Так вот, в понедельник с Борисом я вошел наконец в его квартиру.
«Странно, почему абажур разбит?» — сказал Борис. А я увидел разбитые в мелкие куски стекла окна, потом против окна увидел в стене дыру, а диван под ней оказался засыпанным известкой. Стало ясно: осколок того снаряда, что разорвался на углу Невского и канала, достиг нашего дома (это метров триста, не меньше), пробил окно Бориса, прошел над столом (случайность, что Борис не сидел за столом!). Борис позже нашел этот длинный, иззубренный осколок, длиною сантиметров в двадцать.
«Скверное предзнаменование! — сказал Борис. — В новой квартире!..» — «Напротив, хорошее! — успокоил я его. — Это вроде прививки». Мы рассмеялись.
Кстати, собранные мною в моей разбитой квартире осколки, оказывается, можно сложить так, что они составляют полуокружность задней половины снаряда. Поэтому я определил калибр — 155 миллиметров. Осколки эти я решил сохранить: будет что вспомнить когда-нибудь после войны!
На днях я ремонтировал в новой квартире буфет. Он в нескольких местах пробит осколками, левая дверка расщеплена, разбита на куски. Тогда же приклеил я к обеденному столу отбитые снарядом дубовые ножки, вклеил в зеркальный шкаф несколько кусков, выщербленных осколками…
Надо все делать так, как будто ни обстрелов, ни ежеминутной опасности нет…
Я часто думаю об этом слове: надо. И уже давно делаю все то и только то, что надо. Ни больше, чем надо, ни меньше. А именно: надо ехать обедать — еду. Надо отправиться на телеграф — отправляюсь. Есть дело в Союзе писателей — направляюсь туда. Обстрел или не обстрел… Если есть возможность и время — пережидаю. Если нет — не жду. Надо!
Но зато я ничего не делаю из того, что «не надо». Кроме того, что времени всегда не хватает, есть еще и некое психологическое: делай только то, что необходимо, не суетись, не делай ничего лишнего — ну и положись на поговорку: «чему быть, того не миновать».
Характерно: в прошлую мировую войну, к концу ее, в русском обществе поднялась волна мистицизма, религиозности, суеверия. Этого у нас теперь нет.
Очень изменился народ с тех пор, стали мыслить трезво, реалистически, материалистически. Двадцать пять лет революции сделали свое дело. Даже в такой обстановке, какова ленинградская, нет ничего напоминающего об этих явлениях, возникающих обычно, когда народ пребывает в тревоге, в опасности.
Ныне народ трезв, спокоен. Уверен, что Гитлеру — крышка, хотя никто не может сказать, будет ли сам жив и цел завтра.
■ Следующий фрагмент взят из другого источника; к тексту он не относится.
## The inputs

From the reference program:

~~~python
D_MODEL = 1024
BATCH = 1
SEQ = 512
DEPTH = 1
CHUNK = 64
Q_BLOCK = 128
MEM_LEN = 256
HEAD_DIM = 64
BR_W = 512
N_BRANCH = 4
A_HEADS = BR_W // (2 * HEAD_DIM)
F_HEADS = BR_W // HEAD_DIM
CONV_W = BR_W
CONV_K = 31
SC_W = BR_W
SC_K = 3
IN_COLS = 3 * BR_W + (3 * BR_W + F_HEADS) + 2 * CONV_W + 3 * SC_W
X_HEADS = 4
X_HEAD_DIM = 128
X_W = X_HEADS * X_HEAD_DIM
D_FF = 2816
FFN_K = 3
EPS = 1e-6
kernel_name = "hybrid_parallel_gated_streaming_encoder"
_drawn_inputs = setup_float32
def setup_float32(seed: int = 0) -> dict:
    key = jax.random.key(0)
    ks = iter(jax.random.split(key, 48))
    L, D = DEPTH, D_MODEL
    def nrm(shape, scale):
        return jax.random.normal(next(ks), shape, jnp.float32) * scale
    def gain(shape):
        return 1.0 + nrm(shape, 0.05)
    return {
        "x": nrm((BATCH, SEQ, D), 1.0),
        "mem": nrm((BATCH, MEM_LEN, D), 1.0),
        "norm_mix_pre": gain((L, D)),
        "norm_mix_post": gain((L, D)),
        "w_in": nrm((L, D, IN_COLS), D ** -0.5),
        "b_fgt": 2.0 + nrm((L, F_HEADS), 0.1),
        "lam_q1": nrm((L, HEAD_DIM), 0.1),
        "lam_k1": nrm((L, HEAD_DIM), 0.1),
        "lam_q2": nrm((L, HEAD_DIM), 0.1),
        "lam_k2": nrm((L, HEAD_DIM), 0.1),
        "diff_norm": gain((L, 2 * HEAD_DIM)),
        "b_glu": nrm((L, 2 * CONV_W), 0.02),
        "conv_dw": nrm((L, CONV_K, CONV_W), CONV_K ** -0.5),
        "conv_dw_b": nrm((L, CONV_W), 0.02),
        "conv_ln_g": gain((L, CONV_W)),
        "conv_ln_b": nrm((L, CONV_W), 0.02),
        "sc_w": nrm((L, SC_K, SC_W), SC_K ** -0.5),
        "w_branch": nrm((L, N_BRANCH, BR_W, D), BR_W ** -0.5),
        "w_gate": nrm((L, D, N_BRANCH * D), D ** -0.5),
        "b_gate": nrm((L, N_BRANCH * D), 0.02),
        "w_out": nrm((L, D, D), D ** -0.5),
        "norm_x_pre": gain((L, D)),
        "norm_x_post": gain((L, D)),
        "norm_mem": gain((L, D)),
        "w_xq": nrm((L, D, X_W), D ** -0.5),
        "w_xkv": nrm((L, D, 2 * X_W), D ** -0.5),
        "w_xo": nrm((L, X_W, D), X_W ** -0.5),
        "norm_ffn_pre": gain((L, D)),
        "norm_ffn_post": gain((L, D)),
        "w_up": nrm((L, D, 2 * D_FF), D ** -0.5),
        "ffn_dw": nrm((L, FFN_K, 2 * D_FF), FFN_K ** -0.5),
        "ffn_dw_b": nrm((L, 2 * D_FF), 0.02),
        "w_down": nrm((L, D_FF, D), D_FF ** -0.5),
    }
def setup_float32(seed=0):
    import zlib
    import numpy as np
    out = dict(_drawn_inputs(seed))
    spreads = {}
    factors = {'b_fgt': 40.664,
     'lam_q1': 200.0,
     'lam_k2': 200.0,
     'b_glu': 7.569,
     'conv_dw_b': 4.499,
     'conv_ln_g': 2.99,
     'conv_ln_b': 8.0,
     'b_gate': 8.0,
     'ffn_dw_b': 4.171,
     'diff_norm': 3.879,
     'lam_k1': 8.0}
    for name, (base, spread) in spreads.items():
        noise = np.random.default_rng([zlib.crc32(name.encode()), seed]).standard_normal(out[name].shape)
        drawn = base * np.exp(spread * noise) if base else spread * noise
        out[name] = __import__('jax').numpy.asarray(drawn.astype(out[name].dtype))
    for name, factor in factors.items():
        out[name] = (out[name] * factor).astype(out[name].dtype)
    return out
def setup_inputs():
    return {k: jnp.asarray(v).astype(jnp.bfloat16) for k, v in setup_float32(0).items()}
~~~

Но никто в городе не сомневается в том, что Ленинград, как и вся страна, будет существовать свободно и нерушимо, что враг будет разбит, сокрушен, уничтожен.
А это — очень много значит. Это — условие», дающее людям крепость воли и духа. Конечно, перед лицом смертельной опасности, непреходящей, ежечасной, люди ищут для себя спокойствия в неких «мерах по обеспечению своей безопасности», порой явно имеющих для них только психологическое значение.
Например: при обстреле человек переходит из одной части комнаты в другую, садится на тот, избранный им для часов обстрела стул, у какой-либо более крепкой, по его представлению, стены. Здесь, ему кажется, безопаснее.